U.N. Reports Growing Inequality Among Children in Rich Nations



The wealthiest nations are failing the most disadvantaged of their children, the United Nations reported Wednesday in a study that showed widening disparities even between the middle and lowest household income levels.

The study, published by the United Nations Children’s Fund, or Unicef, focused not on the gap between the richest and poorest segments of societies but rather on the widening disparities between children at the bottom and their peers in the middle.

The purpose of the study, Unicef said in releasing the report, was to “highlight how far children are falling behind in the dimensions of income, education, health and life satisfaction.”

The study analyzed data from 41 countries of the European Union and the Organization for Economic Cooperation and Development. It found that incomes in households below the median had grown more slowly than those above it, “fueling increases in poverty and deprivation among children.”

While inequality gaps in child educational achievement narrowed between those in the lowest and middle groups in these countries, the study found that inequalities in health had widened.

In an overall ranking of the countries, Denmark is the leader, with relatively narrow inequality gaps between children at the low end of income distribution and those in the middle. The overall ranking is weakest for Turkey and Israel, which have the widest inequality gaps.

Disparities in child health, derived from a survey of school-age children that measured the frequency of their health complaints, widened in a majority of the countries, the study showed. The smallest gaps between children at the low end of income levels and those in the middle were found in Austria, Germany and Switzerland, and the largest were in Turkey and Israel.

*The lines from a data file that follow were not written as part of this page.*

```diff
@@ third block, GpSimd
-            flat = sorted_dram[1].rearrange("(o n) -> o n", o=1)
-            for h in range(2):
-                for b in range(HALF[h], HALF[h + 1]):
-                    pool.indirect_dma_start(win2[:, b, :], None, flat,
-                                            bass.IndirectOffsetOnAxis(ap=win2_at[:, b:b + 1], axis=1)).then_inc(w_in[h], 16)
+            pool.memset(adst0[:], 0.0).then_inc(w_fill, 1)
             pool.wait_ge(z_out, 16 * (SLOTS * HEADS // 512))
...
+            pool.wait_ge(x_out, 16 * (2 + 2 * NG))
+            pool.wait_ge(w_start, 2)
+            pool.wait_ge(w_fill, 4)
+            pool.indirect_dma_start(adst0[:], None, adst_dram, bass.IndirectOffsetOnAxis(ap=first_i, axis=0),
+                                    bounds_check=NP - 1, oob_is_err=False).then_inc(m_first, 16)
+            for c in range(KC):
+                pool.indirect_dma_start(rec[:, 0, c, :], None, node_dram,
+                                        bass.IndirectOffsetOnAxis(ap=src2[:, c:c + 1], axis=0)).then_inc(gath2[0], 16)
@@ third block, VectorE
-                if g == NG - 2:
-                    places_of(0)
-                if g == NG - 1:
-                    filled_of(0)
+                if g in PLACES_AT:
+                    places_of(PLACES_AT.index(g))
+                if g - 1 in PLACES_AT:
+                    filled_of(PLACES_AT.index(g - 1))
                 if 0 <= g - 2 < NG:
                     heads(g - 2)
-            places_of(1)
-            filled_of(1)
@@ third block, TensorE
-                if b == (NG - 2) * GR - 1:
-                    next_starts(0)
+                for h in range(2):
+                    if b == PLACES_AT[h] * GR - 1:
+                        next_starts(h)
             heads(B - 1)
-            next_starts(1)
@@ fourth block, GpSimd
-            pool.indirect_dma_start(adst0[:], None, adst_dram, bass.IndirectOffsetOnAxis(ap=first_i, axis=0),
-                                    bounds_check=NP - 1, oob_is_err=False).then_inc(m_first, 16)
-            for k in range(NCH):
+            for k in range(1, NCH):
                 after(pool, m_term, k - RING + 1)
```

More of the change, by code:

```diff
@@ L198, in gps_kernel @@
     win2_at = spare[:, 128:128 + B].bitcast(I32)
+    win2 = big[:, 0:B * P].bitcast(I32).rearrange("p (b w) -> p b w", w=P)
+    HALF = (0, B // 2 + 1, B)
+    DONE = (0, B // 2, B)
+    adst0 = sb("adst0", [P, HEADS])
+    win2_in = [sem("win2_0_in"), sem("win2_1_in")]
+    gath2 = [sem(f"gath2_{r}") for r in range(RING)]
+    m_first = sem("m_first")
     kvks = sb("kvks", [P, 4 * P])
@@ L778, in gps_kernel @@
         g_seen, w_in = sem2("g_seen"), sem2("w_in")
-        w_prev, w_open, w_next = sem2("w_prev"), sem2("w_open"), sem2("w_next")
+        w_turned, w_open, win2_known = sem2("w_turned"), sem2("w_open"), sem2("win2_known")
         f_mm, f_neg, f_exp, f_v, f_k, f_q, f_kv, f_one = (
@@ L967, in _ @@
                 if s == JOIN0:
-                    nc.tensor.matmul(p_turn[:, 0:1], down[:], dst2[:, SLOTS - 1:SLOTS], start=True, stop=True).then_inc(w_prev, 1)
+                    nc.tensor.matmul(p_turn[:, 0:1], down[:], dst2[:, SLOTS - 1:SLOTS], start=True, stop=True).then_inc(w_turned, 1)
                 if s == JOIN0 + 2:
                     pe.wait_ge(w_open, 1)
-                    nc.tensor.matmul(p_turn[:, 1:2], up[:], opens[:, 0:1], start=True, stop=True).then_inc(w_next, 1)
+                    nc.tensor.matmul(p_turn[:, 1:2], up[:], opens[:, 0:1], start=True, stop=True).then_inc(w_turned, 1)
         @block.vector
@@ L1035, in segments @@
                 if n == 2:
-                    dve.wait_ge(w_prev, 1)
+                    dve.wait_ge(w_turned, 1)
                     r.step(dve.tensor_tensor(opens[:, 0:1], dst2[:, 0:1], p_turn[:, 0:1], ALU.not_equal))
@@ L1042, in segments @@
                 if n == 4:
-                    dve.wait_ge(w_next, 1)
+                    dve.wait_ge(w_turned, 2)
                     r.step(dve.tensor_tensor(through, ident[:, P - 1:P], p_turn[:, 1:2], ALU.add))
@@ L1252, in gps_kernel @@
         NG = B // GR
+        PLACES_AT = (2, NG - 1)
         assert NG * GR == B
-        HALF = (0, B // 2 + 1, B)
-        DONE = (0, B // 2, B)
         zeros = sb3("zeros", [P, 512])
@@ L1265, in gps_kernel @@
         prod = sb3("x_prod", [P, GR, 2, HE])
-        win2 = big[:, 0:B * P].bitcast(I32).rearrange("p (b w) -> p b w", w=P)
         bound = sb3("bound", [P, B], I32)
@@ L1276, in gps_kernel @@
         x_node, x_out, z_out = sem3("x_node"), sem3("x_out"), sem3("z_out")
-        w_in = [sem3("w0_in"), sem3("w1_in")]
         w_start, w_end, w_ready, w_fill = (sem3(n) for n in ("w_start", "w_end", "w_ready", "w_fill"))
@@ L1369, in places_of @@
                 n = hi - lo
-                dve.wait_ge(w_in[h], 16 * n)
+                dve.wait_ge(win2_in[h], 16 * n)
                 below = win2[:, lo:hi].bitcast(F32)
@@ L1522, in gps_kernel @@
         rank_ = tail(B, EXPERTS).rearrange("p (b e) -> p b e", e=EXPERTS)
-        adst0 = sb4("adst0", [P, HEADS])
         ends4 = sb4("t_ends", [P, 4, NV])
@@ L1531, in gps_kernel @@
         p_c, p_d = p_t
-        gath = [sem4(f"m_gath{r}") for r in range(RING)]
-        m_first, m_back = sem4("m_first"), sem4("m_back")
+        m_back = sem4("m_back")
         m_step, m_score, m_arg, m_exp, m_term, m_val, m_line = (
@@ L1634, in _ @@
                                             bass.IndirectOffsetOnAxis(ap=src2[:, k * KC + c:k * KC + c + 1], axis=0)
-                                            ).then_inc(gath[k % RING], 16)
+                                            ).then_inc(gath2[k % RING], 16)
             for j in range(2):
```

The study also showed that Canada, France, Iceland and Sweden had fallen in the overall rankings when compared with their performances in recent years. France and Canada, which had been ranked in the middle of the rankings, now are in the bottom third. Iceland and Sweden, which had been toward the top, now are barely above the bottom third.

In the household income category, two of the wealthiest countries — Japan and the United States — were in the bottom third in terms of the relative income gap, which reflects how far the poorest children have fallen behind those in the middle tier. In the United States, the household income disparity between the poorest children and those in the middle is nearly 59 percent, and in Japan it is slightly higher.